I bought 5 pens, 7 pencils and 4 erasers. Rajan bought 6 pens, 8 erasers and…
2026
I bought 5 pens, 7 pencils and 4 erasers. Rajan bought 6 pens, 8 erasers and 14 pencils for an amount which was half more than what I paid. What percentage of the total amount paid by me was paid for pens?
- A.
37.5%
- B.
62.5%
- C.
50%
- D.
60%
Attempted by 16 students.
Show answer & explanation
Correct answer: B
When two purchases share some item quantities but differ in others, you can scale one total so the shared items' quantities line up with the other purchase; subtracting then cancels those shared terms and isolates the price of the differing item as a fraction of the original total — without needing to know each individual price.
Applying this to the given amounts:
Let the price of one pen, one pencil, and one eraser be P, L, and E. Your total spend is x = 5P + 7L + 4E.
Double your total: 2x = 10P + 14L + 8E. This is chosen because the pencil and eraser quantities (14 pencils, 8 erasers) now match Rajan's purchase exactly.
Rajan's total is 6P + 14L + 8E, and the problem states this equals one-and-a-half times your total, i.e. 1.5x.
Subtract Rajan's total from your doubled total: the 14 pencils and 8 erasers cancel on both sides, leaving 2x − 1.5x = (10P − 6P) = 4P, i.e. 0.5x = 4P.
So x = 8P, meaning the price of one pen is exactly one-eighth of your total spend: P = x/8.
Your spend on pens alone is 5P = 5(x/8) = 5x/8 of your total.

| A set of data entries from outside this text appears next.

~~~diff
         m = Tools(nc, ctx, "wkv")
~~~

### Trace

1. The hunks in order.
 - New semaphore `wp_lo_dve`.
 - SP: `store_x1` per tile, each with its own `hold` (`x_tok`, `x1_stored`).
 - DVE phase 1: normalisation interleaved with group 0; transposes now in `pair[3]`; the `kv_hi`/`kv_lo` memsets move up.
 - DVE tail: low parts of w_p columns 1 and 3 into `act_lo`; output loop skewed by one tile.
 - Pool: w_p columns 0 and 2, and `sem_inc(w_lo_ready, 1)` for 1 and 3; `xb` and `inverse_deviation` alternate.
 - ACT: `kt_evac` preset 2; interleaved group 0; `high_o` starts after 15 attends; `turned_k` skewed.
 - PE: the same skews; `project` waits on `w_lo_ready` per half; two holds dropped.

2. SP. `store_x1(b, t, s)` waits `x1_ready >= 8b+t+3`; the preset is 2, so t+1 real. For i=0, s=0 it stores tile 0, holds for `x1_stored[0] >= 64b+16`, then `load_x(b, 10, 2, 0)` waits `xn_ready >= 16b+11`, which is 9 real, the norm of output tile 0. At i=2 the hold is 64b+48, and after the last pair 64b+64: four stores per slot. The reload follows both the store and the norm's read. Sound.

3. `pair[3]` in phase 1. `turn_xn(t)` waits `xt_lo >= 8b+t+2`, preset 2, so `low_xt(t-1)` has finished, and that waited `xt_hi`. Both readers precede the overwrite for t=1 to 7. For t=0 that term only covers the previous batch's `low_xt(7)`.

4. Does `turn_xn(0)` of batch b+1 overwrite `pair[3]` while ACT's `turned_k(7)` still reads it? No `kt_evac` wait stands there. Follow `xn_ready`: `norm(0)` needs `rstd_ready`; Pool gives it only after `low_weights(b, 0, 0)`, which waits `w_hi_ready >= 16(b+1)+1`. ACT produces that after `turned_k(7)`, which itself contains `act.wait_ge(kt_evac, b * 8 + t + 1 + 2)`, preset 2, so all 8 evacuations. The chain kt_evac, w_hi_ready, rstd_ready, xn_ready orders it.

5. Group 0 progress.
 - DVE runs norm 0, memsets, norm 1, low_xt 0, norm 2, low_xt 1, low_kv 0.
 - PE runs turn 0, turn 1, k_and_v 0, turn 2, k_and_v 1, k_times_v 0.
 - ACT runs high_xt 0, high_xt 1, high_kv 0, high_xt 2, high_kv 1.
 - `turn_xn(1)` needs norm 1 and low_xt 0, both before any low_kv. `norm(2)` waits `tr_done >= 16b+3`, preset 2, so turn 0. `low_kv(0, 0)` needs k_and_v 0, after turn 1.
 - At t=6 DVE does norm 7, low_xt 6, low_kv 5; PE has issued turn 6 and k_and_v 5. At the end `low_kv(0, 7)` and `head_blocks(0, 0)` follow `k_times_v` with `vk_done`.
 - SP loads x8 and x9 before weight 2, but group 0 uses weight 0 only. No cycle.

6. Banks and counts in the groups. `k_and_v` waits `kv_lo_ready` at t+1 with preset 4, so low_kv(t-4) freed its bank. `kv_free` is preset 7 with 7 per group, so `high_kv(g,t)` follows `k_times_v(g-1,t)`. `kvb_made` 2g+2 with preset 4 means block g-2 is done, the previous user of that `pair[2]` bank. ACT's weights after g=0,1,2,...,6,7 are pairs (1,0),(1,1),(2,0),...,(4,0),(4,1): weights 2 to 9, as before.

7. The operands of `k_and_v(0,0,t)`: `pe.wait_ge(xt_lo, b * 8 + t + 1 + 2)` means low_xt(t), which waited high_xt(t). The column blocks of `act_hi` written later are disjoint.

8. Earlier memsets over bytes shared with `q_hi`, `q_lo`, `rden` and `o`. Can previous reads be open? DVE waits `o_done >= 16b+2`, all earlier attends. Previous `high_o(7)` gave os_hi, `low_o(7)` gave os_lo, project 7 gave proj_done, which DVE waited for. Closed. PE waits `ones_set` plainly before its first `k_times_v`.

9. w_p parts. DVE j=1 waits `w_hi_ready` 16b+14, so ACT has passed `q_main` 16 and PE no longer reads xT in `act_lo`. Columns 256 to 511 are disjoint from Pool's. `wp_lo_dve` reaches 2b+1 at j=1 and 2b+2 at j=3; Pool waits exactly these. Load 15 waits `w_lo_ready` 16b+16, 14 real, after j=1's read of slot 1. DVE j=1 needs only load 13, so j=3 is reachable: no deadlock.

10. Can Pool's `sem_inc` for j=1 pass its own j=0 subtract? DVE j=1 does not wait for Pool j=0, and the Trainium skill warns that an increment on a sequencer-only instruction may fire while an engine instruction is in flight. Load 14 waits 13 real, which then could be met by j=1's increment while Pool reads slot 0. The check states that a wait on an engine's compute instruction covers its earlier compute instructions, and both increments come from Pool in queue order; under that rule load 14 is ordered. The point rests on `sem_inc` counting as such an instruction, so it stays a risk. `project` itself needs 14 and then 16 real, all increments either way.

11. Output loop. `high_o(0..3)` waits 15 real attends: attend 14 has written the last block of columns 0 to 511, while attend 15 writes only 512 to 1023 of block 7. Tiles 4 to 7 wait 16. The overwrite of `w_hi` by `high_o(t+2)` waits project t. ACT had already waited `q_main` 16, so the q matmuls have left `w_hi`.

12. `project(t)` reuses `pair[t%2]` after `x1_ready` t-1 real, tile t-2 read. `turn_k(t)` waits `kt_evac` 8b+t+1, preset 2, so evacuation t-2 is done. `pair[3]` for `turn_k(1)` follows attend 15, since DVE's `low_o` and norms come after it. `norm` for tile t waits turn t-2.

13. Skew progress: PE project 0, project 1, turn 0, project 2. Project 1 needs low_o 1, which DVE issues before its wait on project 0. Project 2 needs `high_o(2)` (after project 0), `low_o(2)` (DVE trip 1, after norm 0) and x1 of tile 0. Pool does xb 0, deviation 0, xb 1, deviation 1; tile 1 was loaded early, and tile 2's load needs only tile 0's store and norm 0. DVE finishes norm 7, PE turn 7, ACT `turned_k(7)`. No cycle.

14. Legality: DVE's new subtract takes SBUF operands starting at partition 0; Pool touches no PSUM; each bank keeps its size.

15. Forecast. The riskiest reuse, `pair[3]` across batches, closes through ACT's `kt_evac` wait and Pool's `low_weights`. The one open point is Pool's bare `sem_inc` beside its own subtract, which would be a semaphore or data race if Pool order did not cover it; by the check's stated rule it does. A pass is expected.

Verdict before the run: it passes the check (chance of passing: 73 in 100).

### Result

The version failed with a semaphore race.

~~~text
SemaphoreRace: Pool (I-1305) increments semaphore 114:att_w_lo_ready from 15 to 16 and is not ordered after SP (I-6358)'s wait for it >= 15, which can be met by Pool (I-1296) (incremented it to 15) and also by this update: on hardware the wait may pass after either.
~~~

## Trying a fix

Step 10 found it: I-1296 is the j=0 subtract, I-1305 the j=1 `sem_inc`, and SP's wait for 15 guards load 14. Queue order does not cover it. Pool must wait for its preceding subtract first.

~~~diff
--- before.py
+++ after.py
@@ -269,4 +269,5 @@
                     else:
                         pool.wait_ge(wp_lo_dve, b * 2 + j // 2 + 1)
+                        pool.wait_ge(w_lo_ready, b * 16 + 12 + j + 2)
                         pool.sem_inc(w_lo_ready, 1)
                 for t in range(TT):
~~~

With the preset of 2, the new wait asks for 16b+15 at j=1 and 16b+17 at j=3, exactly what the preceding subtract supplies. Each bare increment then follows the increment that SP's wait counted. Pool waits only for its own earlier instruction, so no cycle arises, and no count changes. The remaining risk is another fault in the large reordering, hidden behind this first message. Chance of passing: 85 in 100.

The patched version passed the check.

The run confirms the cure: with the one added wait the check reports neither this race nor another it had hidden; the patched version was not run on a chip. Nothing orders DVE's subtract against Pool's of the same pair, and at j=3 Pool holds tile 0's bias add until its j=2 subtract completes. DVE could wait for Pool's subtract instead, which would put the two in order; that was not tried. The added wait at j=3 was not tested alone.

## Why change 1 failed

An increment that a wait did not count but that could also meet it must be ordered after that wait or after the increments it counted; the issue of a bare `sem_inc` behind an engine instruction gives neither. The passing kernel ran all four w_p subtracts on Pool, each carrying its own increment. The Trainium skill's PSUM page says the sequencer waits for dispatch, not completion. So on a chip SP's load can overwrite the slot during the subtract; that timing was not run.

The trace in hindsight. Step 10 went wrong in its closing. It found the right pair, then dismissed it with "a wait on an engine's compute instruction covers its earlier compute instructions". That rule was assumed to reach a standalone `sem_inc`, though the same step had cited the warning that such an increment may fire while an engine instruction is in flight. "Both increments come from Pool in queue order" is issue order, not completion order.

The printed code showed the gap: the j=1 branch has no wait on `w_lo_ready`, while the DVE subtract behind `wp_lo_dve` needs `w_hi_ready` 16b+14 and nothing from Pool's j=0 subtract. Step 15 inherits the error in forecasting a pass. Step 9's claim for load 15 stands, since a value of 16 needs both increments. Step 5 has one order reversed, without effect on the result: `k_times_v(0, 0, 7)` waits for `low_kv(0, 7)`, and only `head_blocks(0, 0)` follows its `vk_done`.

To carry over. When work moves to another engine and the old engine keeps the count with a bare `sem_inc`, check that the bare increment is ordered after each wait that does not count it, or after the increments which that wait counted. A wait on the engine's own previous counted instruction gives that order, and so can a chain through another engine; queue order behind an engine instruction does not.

As a percentage: (5/8) × 100 = 62.5%.
Cross-check: because the elimination step matched the pencil and eraser coefficients exactly (14 and 8 on both sides), the pencil and eraser prices L and E cancel out completely — the ratio P/x = 1/8 holds no matter what L and E individually are, as long as 5P + 7L + 4E = x. For example, P = 1, and any L, E with 7L + 4E = 3 (say L = 3/7, E = 0) gives x = 8, and Rajan's total 6(1) + 14(3/7) + 8(0) = 6 + 6 = 12 = 1.5 × 8, confirming the relationship independent of the exact pencil/eraser split.